神經元的型態發生是一個非常重要的過程，最終可以形成互相連結的神經網絡。神經中微管(microtubule)是最主要的細胞骨架並在神經生成中扮演重要角色。而在神經元發育的過程中，微管動力蛋白(microtubule-based proteins)像是kinesin和dynein皆扮演重要角色:調控神經突的開始及延長、樹突及軸突的生成並可讓神經突產生分枝。目前已知微管動力蛋白對於細胞內物質的運輸非常重要，特別是在神經細胞中，為了有效將物質運送至長距離的樹突和軸突，更需要微管動力蛋白來進行胞內運輸。在本研究中，我們在神經分化的過程中用shRNA系統性地抑制所有的kinesin家族微管動力蛋白，並觀察這些kinesin動力蛋白對神經元型態的影響。我們以P19細胞株作為模型，通過表現proneuronal gene Ascl1可以有效率的讓P19細胞分化成神經細胞。在本研究中，我們利用高內含顯微影像技術進行自動影像擷取和分析，藉此一窺所有kinesin動力蛋白於神經突生成所扮演的角色。

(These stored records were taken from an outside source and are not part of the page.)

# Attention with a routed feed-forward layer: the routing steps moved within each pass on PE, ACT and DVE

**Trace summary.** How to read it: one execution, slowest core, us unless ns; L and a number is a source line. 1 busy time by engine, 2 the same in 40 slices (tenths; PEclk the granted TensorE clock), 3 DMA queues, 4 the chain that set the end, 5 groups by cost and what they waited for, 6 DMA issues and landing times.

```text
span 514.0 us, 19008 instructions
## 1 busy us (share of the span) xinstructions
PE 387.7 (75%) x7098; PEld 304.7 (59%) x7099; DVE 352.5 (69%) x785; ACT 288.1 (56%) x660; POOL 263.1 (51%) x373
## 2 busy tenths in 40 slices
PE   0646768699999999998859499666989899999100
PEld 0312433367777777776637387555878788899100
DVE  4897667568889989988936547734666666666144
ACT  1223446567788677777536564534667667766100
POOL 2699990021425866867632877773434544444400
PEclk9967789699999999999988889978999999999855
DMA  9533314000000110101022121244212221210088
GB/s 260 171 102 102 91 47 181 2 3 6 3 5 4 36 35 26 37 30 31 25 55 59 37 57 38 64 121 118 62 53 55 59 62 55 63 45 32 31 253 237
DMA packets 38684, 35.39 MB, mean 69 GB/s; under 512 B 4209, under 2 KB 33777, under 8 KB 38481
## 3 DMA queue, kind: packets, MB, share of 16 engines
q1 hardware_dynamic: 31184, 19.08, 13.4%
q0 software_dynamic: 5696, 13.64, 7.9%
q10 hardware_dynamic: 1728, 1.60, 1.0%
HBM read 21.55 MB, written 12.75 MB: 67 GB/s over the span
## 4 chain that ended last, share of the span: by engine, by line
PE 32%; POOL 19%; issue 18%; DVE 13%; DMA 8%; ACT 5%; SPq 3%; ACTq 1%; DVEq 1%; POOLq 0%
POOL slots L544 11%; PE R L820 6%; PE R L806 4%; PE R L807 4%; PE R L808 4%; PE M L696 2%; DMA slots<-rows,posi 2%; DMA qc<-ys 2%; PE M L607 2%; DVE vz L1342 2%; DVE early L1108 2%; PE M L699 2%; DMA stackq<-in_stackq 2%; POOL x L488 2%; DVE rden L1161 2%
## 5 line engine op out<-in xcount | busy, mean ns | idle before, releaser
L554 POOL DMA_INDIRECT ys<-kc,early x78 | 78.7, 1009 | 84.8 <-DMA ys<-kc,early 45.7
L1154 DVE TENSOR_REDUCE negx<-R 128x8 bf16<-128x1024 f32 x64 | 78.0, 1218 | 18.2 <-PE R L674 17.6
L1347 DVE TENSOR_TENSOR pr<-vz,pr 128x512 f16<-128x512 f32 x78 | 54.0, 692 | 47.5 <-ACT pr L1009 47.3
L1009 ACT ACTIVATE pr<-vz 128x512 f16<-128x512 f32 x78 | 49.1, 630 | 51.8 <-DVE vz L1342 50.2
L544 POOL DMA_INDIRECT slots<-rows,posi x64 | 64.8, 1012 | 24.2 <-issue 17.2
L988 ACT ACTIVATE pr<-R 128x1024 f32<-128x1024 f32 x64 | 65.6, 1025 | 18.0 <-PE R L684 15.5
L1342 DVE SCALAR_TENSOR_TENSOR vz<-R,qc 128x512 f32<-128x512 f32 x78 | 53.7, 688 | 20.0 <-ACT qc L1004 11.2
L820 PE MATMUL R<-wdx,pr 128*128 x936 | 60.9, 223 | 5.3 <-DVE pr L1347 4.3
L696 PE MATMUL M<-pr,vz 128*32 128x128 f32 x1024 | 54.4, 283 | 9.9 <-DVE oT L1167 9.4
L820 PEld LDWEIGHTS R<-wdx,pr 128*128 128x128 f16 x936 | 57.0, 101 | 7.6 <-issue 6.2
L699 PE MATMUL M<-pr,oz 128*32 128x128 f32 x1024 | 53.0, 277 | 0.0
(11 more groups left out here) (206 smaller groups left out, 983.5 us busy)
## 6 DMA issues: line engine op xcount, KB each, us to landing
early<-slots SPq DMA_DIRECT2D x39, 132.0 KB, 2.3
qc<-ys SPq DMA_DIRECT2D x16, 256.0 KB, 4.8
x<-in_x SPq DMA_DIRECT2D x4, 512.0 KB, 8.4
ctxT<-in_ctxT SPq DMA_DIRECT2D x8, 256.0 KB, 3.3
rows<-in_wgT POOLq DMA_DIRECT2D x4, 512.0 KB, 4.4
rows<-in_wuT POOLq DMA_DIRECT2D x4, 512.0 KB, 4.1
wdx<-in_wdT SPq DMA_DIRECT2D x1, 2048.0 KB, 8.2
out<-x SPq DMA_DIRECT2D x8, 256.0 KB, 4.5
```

Neuronal morphogenesis is an important developmental process that ultimately leads to the interconnected neuronal network. Microtubule is one of the major cytoskeletons in neurons and it plays essential roles during this process. During neuronal morphogenesis, microtubule-based motors like kinesin and dynein play crucial roles in regulating neurite initiation, neurite elongation, axon-dendrite specification, and neurite branching. It is known that microtubule-based motors is the power behind intracellular transport, which is essential for neurons in which cellular components need to be transported over long distance into axons and dendrites. In this study, we used shRNAs to target each and every kinesin motor during neuronal differentiation and examined their effect on the morphology of the neuron. We used mouse embryonal carcinoma (P19) cells as our model system. P19 cells can be efficiently differentiated into neurons by transient expression of the proneural gene Ascl1. High-content assay was used to acquire and analyze the large volume of image data generated in this study. Our study provided the first comprehensive view of the function of all kinesin motors during neuronal morphogenesis.